Identical Mental Stimulation Mechanism

Curious lines from this Aleister Crowley, in Eight Lectures on Yoga:

Suppose I want to evoke the “Intelligence” of Jupiter. I base my work upon the correspondences of Jupiter. I base my mathematics on the number 4 and its subservient numbers 16, 34, 136. I employ the square or rhombus. For my sacred animal I choose the eagle, or some other sacred to Jupiter. For my perfume, saffron—for my libation some preparation of opium or a generous yet sweet and powerful wine such as port. For my magical weapon I take the sceptre; in fact, I continue choosing instruments for every act in such a way that I am constantly reminded of my will to evoke Jupiter. I even constrain every object. I extract the Jupiterian elements from all the complex phenomena which surround me. If I look at my carpet, the blues and purples are the colours which stand out as Light against an obsolescent and indeterminate background. And thus I carry on my daily life, using every moment of time in constant selfadmonition to attend to Jupiter. The mind quickly responds to this training; it very soon automatically rejects as unreal anything which is not Jupiter. Everything else escapes notice. And when the time comes for the ceremony of invocation which I have been consistently preparing with all devotion and assiduity, I am quickly inflamed. I am attuned to Jupiter, I am pervaded by Jupiter, I am absorbed by Jupiter, I am caught up into the heaven of Jupiter and wield his thunderbolts. Hebe and Ganymedes bring me wine; the Queen of the Gods is throned at my side, and for my playmates are the fairest maidens of the earth.

The parallel with art is perfect. That is to say: both the magician and the artist possess identical mental stimulation mechanism. Following the steps described by Crowley, that is, progressively inciting oneself around the same objective, no doubt it is to be expected a kind of ecstasy, of psychic overflow in the act of materialization of this long sequence of efforts. Turning the lens back to the artist, or rather the poet, it is laughable to sit before the blank sheet of paper waiting for “inspiration”. Certainly, a poet who does this is unprofessional. Sitting down, in art, is what the ceremony is in magic: the serious artist must do it only after completing the necessary preparation and when he feels inflamed, exploding by the expression of a certain idea or feeling. Thus he reaches, after scientific meticulousness in the preparations, the propitious state of mind so that the brilliance and fairness in the expression may spring up in his mind.

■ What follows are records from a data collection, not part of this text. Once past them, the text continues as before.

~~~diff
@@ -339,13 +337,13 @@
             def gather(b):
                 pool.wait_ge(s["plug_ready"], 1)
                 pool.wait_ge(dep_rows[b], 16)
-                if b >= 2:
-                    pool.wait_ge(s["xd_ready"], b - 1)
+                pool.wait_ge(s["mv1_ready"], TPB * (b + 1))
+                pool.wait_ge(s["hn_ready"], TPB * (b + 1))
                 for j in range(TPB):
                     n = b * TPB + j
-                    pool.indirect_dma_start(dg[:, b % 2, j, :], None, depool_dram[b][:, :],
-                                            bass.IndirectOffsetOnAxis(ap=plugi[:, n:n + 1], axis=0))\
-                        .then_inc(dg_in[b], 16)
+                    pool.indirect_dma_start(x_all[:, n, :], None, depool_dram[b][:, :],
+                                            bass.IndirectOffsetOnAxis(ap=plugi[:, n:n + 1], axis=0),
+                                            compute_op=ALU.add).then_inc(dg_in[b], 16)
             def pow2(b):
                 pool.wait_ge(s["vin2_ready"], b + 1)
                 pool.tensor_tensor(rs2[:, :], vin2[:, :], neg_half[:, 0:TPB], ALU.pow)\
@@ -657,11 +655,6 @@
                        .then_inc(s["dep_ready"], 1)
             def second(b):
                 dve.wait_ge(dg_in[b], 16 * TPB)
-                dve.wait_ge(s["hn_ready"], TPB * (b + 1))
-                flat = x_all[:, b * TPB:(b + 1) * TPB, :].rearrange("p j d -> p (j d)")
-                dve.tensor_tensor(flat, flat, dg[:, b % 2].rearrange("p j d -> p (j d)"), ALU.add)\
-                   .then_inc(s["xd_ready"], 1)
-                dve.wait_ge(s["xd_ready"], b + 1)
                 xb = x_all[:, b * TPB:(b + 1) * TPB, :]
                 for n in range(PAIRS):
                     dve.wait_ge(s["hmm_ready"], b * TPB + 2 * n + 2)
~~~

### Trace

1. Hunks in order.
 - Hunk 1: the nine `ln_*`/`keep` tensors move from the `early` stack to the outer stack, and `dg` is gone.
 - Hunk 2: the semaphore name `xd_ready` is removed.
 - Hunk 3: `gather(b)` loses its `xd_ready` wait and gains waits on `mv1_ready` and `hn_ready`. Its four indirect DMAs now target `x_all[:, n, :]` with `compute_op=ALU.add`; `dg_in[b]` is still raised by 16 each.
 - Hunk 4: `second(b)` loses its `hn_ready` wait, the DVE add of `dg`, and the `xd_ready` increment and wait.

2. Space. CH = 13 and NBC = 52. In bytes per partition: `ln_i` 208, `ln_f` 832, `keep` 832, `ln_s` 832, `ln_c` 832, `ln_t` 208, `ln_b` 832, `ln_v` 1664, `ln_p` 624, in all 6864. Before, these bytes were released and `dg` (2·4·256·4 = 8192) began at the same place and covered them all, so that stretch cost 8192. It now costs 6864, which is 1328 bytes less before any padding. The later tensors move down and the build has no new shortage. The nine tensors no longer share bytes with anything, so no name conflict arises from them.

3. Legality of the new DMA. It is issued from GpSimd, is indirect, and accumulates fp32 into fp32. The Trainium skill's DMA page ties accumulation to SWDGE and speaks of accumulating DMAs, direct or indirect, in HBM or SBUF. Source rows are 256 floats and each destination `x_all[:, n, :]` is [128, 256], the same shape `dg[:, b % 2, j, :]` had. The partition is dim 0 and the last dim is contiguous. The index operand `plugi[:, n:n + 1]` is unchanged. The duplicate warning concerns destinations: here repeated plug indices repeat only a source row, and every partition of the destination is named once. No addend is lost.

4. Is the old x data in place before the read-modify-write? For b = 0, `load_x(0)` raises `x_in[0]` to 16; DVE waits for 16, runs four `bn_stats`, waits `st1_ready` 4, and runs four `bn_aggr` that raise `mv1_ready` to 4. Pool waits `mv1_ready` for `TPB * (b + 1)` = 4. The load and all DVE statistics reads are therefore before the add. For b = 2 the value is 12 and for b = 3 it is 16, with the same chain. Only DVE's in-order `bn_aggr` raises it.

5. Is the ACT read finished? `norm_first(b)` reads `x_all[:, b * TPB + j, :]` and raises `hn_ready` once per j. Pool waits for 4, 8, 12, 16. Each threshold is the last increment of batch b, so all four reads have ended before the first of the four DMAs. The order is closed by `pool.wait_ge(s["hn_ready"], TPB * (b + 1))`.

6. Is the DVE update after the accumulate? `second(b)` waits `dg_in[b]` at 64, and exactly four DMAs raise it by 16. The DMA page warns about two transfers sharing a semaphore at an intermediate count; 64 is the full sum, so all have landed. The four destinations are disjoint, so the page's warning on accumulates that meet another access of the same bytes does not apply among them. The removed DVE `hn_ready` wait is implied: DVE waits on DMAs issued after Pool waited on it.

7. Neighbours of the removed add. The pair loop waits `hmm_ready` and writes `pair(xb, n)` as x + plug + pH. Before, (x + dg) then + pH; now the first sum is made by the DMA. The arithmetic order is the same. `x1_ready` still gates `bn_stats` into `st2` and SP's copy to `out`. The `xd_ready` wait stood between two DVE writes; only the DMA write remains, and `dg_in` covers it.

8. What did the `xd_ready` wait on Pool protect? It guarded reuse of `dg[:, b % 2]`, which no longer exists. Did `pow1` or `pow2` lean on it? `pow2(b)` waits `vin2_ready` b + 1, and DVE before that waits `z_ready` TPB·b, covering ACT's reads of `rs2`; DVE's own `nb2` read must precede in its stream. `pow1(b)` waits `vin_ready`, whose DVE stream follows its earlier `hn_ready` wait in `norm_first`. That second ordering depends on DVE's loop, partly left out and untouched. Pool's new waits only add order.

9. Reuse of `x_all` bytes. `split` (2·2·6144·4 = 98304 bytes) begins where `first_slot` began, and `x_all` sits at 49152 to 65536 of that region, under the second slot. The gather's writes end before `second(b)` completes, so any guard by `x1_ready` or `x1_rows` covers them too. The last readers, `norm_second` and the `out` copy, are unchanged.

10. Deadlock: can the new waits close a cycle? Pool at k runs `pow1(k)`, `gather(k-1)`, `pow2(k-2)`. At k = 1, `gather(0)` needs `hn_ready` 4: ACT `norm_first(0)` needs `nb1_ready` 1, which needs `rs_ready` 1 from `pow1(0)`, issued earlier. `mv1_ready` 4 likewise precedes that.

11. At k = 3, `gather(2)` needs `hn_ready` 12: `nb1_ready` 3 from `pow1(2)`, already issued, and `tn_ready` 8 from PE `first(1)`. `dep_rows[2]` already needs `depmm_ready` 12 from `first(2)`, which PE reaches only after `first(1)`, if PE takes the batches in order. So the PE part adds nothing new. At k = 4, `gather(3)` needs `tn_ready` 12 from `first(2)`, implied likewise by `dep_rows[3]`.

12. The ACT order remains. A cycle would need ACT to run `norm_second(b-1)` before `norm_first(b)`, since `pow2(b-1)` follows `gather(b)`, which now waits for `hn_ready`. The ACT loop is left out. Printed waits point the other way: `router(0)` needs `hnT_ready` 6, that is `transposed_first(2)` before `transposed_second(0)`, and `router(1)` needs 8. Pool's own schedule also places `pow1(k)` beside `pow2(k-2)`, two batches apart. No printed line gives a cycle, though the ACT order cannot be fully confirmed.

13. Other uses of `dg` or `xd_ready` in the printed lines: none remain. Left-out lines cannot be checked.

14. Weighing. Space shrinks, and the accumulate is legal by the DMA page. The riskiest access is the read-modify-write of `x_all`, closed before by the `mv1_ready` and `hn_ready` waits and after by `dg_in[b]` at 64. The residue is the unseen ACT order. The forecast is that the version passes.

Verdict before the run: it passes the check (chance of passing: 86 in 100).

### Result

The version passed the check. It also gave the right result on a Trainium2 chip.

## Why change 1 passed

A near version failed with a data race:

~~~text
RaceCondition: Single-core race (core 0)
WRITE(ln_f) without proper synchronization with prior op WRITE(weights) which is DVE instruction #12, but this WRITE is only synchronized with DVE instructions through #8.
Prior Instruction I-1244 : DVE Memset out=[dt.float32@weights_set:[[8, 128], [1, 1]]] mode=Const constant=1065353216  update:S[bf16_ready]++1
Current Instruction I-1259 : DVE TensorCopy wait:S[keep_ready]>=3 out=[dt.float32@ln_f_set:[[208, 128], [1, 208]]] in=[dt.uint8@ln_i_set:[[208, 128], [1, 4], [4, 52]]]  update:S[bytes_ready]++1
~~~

Antero de Quental and Cesare Pavese

In Cesare Pavese’s diary, suicide can be easily glimpsed since we find, first, the suicidal idea that appears repeatedly as a solution, and, second, temperamental oscillations that cloud the reason. In Antero de Quental, the picture is completely different. Antero is, among other things, a stoic—and this implies both the ability to accept reality and the ability to control himself. In Antero, despite the atrocious psychological conflict, we find reason taking the reins of instinct, and from this it follows that the spirit, accustomed to sharp oscillations, is also accustomed to converting them into fruitful impulses through meditation. How, at the age of forty-nine, could Antero commit suicide? On the one hand, it seems obvious to me that we are all subject to the susceptibilities of the race; on the other hand, it seems erroneous to want to attribute common causes to an uncommon man.

Frankl, Jung and Freud

Thank God I do not frequent psychology clinics, but I would bet that Frankl’s logotherapy outperforms Jung’s analytical psychology and Freud’s psychoanalysis together in the rate of cases of impressive behavioral change and therapeutic success. In logotherapy, I see a very clear exit door in case of good application; something I also see in Jung’s analytical psychology, but not in Freud’s psychoanalysis, which seems more like a palliative system that the patient can never get rid of—at least not in truly serious cases. It is true: there are cases and cases—perhaps, I base my conclusion on the infrequent ones. Psychoanalysis has molded itself to its patients, and for them it can be effective. Analytical psychology, which is broader and deeper, is also capable of treating them—although perhaps for some “psychological types” it is less enjoyable and, consequently, less satisfying. For many patients, routine venting is enough; but for the desperate, the expressly disillusioned who enters a consulting room in complete helplessness, carrying in his hands a mediocre and unsatisfactory life, which methodically inhibits his aspirations and delivers no meaning—for he, the suicidal candidate, sitting on a comfortable divan and moving his facial muscles is useless, and Frankl’s disciple seems to me the best prepared to deliver to him a definitive solution hardly achievable by other therapies.

To Live Is to Believe the Lie

“L’arte de vivere è l’arte di saper credere alle menzogne” —says, rightly, Cesare Pavese. To act, it is necessary to believe; there is no life without hope, without at least a tiny expectation, a minimum twinkle in the eyes that, upon waking, hopes for a better today than yesterday. Man allows himself to be deluded by psychological necessity; illusions are food for a mind programmed to believe. This is why the analysis of the human being necessarily involves the investigation of the irrational.